Conditions idéalesSaison sèche (juillet à novembre dans la majeure partie du bassin) = eaux basses et claires, concentration des poissons. En Amazonie brésilienne, les meilleures conditions sont en saison sèche. En Guyane française, période favorable d'août à novembre.
Meilleurs momentsLever et coucher du soleil (activité maximale). Actif également en journée par temps couvert. Éviter les heures les plus chaudes par forte chaleur.
Appâts & leurresPetits poissons vivants ou morts (piabas, petits characidés). En pêche sportive, leurres artificiels uniquement recommandés pour le no-kill.
Matériel conseilléCanne casting médium-heavy à heavy, 2,10–2,40 m, action fast. Moulinet casting costaud, ligne tresse 30–50 lb. Bas de ligne fluorocarbone épais (60 lb) ou câble acier souple (les canines tranchent le mono). Hameçons solides, forgés, taille 2/0–4/0. Pinces longues indispensables pour le décrochage.

📋 Réglementation

Taille légaleAucune maille légale standardisée connue à l'échelle du bassin amazonien. Se référer à la réglementation locale en vigueur dans chaque pays (Brésil, Pérou, Colombie, Guyane française). En Guyane française, consulter les arrêtés préfectoraux en vigueur.
FermetureVariable selon les pays et les zones. En Guyane française, vérifier les périodes de repos biologique instaurées par arrêté préfectoral.
QuotaAucun quota standardisé connu. Se référer aux quotas locaux et à la réglementation du pays de pêche.
Bonnes pratiquesLa pratique du no-kill est fortement encouragée et souvent imposée par les lodges de pêche sportive. Manipulation délicate en raison des canines : utiliser des gants et des pinces. Ne jamais introduire cette espèce dans des eaux où elle n'est pas présente naturellement.
⚠︎ La réglementation varie selon le département, la catégorie du cours d'eau et l'année. Informations indicatives — vérifie toujours l'arrêté préfectoral, ton AAPPMA ou la réglementation maritime avant de pêcher.

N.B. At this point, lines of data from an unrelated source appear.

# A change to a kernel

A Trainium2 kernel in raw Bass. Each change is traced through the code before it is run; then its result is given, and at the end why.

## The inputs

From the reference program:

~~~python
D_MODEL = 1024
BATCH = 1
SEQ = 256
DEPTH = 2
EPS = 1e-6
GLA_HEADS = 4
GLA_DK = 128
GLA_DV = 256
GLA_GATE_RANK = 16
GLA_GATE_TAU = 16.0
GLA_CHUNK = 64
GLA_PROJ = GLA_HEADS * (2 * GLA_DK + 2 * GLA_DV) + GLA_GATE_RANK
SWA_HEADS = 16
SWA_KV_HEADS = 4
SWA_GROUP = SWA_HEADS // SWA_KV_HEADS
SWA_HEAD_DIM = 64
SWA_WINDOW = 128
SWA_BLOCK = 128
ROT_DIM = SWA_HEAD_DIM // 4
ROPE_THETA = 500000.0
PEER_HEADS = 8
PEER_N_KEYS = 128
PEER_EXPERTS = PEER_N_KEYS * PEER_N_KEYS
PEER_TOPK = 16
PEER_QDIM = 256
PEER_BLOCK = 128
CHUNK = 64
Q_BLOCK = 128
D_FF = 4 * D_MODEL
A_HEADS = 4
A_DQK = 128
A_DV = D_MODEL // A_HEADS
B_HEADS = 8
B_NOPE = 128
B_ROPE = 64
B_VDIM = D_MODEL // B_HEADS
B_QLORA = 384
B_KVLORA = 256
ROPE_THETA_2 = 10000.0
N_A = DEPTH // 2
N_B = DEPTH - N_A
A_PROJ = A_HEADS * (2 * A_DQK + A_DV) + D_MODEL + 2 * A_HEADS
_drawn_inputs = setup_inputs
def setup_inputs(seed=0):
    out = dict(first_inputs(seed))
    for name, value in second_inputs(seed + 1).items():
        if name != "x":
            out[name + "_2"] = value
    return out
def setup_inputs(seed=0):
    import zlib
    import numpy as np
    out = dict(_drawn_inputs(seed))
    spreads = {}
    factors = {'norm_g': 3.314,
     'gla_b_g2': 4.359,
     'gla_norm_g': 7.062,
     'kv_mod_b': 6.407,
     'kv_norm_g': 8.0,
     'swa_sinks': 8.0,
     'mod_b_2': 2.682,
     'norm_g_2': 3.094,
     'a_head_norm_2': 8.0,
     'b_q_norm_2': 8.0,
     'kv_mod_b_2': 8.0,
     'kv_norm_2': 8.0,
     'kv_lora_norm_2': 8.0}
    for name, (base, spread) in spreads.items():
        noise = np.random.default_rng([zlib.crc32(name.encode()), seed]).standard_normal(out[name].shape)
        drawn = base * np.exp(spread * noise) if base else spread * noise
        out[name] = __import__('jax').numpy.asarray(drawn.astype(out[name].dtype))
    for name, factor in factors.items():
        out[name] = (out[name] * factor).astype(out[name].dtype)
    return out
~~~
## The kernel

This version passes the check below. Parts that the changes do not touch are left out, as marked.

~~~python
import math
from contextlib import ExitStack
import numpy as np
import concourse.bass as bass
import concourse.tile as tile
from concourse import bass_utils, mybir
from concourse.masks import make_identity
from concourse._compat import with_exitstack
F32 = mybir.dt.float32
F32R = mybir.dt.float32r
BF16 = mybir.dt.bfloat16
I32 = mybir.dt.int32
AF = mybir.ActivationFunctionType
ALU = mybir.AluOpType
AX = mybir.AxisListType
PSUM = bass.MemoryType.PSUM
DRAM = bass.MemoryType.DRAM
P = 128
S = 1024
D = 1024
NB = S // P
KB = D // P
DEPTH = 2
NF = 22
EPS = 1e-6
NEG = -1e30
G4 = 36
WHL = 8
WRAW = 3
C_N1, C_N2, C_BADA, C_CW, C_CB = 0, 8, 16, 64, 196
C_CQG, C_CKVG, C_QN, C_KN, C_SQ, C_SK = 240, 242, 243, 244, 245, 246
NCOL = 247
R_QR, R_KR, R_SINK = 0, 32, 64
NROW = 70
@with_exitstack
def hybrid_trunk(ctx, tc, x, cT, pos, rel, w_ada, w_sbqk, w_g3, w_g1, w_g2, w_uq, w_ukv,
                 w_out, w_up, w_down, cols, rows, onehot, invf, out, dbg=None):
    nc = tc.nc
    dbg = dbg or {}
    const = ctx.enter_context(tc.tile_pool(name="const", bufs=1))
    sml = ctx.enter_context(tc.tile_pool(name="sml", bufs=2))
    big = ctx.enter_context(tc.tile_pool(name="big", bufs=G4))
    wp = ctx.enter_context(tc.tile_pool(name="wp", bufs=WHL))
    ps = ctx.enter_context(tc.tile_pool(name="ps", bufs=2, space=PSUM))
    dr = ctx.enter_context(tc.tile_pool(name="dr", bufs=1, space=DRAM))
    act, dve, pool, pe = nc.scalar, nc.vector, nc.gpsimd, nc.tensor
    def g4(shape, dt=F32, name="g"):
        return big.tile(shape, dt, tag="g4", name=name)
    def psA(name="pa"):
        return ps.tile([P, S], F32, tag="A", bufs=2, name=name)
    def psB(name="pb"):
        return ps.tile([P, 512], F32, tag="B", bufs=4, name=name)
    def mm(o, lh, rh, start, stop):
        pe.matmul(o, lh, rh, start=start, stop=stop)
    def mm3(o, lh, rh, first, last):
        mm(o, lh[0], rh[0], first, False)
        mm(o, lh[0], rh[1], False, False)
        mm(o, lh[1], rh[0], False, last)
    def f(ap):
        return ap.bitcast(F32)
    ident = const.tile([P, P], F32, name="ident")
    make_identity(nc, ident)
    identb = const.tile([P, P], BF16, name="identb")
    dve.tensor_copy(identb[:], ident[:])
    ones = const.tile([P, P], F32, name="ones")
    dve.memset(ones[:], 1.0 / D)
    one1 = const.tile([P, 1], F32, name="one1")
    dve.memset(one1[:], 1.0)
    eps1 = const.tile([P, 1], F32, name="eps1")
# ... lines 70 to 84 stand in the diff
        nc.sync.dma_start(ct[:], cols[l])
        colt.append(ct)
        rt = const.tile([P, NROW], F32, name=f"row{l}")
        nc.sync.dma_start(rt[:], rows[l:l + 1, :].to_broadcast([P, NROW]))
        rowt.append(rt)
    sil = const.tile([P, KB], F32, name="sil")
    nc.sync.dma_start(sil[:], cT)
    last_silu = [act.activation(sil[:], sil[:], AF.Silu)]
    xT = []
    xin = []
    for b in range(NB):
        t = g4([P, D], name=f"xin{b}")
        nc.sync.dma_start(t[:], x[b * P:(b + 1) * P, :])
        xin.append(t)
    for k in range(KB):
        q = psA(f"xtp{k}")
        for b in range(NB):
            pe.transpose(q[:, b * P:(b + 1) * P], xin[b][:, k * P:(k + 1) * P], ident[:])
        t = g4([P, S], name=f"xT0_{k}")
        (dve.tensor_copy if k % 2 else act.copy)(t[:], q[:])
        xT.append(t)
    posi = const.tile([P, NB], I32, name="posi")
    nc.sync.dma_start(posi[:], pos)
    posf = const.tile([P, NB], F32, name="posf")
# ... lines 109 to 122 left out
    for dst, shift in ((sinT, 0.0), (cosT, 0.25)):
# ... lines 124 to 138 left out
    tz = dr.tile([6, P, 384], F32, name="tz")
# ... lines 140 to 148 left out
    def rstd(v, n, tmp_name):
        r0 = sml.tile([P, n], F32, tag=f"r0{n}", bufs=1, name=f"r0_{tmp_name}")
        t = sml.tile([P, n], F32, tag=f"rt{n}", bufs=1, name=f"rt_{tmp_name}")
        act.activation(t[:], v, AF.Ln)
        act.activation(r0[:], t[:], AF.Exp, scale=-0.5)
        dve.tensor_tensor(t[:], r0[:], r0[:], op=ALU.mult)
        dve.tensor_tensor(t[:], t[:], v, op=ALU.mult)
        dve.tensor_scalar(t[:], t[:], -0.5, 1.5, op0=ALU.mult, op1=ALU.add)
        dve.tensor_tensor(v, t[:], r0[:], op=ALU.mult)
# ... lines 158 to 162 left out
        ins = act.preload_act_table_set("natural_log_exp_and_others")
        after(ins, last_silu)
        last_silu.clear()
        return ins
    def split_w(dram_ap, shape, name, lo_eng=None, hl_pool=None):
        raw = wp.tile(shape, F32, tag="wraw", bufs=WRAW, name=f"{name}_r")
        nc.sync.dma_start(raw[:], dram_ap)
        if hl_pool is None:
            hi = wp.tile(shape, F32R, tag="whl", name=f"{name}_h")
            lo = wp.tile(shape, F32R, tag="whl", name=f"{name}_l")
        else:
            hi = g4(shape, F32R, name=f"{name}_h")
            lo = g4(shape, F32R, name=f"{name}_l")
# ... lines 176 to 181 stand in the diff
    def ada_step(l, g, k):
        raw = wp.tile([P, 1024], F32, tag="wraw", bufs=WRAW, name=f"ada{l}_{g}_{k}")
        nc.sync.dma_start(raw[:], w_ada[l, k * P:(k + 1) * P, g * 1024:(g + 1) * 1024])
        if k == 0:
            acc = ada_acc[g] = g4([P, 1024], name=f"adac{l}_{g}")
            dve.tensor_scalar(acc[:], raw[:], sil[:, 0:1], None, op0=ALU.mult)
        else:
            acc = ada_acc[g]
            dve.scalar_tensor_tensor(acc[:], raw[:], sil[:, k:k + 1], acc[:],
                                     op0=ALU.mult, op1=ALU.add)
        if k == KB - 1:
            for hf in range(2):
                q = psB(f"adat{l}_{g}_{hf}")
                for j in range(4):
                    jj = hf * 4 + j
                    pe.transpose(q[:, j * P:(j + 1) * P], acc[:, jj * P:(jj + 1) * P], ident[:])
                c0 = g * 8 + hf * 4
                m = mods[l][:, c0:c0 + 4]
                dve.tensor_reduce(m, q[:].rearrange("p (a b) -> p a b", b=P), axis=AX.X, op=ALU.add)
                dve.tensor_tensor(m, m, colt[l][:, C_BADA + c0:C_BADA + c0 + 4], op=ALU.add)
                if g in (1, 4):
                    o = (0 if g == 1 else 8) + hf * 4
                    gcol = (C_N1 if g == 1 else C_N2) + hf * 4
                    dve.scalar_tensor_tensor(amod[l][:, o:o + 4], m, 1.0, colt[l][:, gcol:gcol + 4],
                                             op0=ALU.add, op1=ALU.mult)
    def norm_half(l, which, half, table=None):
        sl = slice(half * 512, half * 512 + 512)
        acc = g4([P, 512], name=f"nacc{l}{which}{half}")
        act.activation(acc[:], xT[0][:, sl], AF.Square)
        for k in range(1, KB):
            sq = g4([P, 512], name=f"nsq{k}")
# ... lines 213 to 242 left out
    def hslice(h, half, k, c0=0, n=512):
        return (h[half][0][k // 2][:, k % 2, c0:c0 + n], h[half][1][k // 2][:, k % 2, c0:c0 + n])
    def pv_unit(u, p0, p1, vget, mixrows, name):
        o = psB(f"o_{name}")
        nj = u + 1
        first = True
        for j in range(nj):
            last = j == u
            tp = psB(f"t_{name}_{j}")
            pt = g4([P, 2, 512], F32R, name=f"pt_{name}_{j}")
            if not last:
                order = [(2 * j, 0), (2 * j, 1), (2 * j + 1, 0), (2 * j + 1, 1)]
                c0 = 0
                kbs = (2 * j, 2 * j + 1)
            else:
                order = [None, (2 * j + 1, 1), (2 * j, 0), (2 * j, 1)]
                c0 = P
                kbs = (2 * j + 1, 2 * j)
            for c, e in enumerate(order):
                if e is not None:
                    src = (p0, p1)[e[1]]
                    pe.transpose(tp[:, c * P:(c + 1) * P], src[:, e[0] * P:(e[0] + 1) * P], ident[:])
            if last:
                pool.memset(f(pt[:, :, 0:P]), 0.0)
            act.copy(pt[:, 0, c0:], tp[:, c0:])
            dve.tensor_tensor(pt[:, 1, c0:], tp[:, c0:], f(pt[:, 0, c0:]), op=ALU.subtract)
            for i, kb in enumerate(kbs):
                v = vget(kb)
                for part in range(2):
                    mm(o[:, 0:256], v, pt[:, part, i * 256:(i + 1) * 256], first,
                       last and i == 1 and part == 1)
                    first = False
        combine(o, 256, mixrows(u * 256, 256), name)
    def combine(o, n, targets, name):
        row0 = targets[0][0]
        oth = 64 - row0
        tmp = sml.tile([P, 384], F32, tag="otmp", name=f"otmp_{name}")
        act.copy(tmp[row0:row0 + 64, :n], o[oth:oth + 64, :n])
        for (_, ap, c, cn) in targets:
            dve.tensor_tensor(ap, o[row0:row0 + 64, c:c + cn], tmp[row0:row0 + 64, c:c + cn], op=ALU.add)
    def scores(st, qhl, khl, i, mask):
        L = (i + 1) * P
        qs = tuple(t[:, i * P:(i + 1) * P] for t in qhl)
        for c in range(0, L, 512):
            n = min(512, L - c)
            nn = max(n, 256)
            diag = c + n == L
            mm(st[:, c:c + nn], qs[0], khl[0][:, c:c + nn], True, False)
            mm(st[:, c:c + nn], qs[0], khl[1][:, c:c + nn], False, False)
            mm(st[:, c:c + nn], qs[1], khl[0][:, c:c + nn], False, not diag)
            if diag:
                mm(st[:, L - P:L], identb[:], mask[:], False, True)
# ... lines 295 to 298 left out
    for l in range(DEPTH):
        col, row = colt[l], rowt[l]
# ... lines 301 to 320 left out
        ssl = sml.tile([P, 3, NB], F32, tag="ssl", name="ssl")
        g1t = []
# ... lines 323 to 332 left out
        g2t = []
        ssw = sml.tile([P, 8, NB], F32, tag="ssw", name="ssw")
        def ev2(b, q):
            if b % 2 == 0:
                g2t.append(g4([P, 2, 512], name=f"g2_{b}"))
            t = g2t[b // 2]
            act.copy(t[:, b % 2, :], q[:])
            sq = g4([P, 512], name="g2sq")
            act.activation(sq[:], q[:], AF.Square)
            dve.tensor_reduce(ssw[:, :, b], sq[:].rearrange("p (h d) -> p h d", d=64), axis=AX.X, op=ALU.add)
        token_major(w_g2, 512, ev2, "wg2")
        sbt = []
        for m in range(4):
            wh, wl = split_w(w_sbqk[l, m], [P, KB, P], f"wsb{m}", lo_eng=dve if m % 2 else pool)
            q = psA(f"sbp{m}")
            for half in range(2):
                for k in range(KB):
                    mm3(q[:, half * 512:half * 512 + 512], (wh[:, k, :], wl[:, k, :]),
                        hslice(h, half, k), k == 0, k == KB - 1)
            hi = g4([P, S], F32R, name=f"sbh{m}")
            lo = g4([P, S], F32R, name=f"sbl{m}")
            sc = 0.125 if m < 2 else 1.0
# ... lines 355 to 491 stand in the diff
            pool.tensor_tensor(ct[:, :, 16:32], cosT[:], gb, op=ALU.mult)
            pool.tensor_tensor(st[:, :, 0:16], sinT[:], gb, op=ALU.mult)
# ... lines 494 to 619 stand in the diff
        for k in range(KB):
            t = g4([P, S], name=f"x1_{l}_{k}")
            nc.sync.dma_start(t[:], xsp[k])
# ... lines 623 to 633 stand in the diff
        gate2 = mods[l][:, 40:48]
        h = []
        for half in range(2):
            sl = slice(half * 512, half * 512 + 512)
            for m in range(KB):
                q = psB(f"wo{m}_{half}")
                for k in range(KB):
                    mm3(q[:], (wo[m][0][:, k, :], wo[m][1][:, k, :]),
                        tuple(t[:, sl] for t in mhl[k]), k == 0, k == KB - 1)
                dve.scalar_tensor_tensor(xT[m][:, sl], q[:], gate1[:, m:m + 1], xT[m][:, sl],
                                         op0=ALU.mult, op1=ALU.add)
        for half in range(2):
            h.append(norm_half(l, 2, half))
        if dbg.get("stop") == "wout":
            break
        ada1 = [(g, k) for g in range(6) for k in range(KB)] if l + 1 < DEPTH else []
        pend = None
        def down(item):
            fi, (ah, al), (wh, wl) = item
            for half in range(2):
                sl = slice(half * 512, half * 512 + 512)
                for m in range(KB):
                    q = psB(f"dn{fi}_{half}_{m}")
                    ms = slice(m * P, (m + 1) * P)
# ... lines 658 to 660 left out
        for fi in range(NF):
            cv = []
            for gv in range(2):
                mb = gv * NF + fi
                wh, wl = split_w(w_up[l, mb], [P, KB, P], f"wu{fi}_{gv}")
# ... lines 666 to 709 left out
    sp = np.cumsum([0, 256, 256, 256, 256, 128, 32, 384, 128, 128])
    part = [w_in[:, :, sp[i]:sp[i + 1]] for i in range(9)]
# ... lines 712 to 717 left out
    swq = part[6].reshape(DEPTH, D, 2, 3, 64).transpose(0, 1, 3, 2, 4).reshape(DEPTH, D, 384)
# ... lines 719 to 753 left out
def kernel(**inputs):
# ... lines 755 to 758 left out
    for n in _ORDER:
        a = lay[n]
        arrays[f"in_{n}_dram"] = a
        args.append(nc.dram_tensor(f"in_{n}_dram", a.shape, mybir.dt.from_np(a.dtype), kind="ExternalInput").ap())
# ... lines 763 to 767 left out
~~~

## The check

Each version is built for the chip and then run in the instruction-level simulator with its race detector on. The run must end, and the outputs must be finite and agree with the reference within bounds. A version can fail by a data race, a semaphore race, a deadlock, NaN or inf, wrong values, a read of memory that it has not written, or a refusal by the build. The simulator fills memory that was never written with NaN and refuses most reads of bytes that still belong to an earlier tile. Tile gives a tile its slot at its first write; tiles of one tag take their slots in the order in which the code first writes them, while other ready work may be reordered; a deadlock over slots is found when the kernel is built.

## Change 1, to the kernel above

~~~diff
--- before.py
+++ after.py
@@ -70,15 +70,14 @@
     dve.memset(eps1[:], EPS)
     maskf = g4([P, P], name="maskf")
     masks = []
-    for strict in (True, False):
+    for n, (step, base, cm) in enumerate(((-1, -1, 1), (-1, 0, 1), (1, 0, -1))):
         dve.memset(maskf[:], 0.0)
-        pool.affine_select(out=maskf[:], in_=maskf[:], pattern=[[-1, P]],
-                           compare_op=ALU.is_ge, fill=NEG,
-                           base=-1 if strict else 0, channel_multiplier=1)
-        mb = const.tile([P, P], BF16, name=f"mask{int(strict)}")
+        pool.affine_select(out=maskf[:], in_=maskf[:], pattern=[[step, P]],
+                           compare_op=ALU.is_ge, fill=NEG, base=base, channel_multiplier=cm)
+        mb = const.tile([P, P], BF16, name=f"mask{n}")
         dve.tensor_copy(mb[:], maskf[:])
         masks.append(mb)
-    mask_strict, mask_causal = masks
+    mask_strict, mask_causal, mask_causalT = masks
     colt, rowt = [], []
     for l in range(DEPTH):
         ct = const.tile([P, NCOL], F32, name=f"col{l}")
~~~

💡 Conseils de pro & cuisine

  • Utilisez toujours un bas de ligne en câble acier souple ou en fluorocarbone épais (60 lb minimum) : les canines du Payara tranchent net le nylon fin.
  • Ciblez les zones de remous et d'écume juste en aval des rapides — c'est là que le Payara tend ses embuscades.
  • Récupération rapide et saccadée pour les leurres de surface : le Payara réagit à la vitesse, pas à la finesse.
  • Prévoyez des hameçons de rechange en grande quantité — les crocs du poisson endommagent souvent les ardillons.
  • Portez des gants épais lors du décrochage : les canines peuvent causer de sérieuses blessures.
  • Le no-kill est la norme dans les lodges sportifs du bassin — respectez cette éthique pour préserver le stock.
⚠︎ Erreurs à éviter
  • Utiliser un bas de ligne en nylon simple : les canines tranchent immédiatement, perte assurée.
  • Pêcher trop lentement : le Payara est un prédateur de vitesse, une récupération mollassonne ne déclenche rien.
  • Négliger les zones de courant fort au profit des berges calmes : c'est une erreur de prospection classique.
  • Saisir le poisson à mains nues pour le décrocher : risque de blessure grave par les canines.
  • Sous-estimer la puissance de combat : un Payara de taille moyenne peut vider une bobine en quelques secondes.
🍽️
En cuisine
Le Payara est un poisson comestible, à la chair blanche et ferme, apprécié localement en Amazonie. Il se prépare grillé, en friture ou en moqueca (ragoût brésilien au lait de coco). Cependant, dans le cadre de la pêche sportive internationale, la remise à l'eau est fortement recommandée. Si consommé, le préparer frais ; des arêtes sont présentes mais la chair est agréable.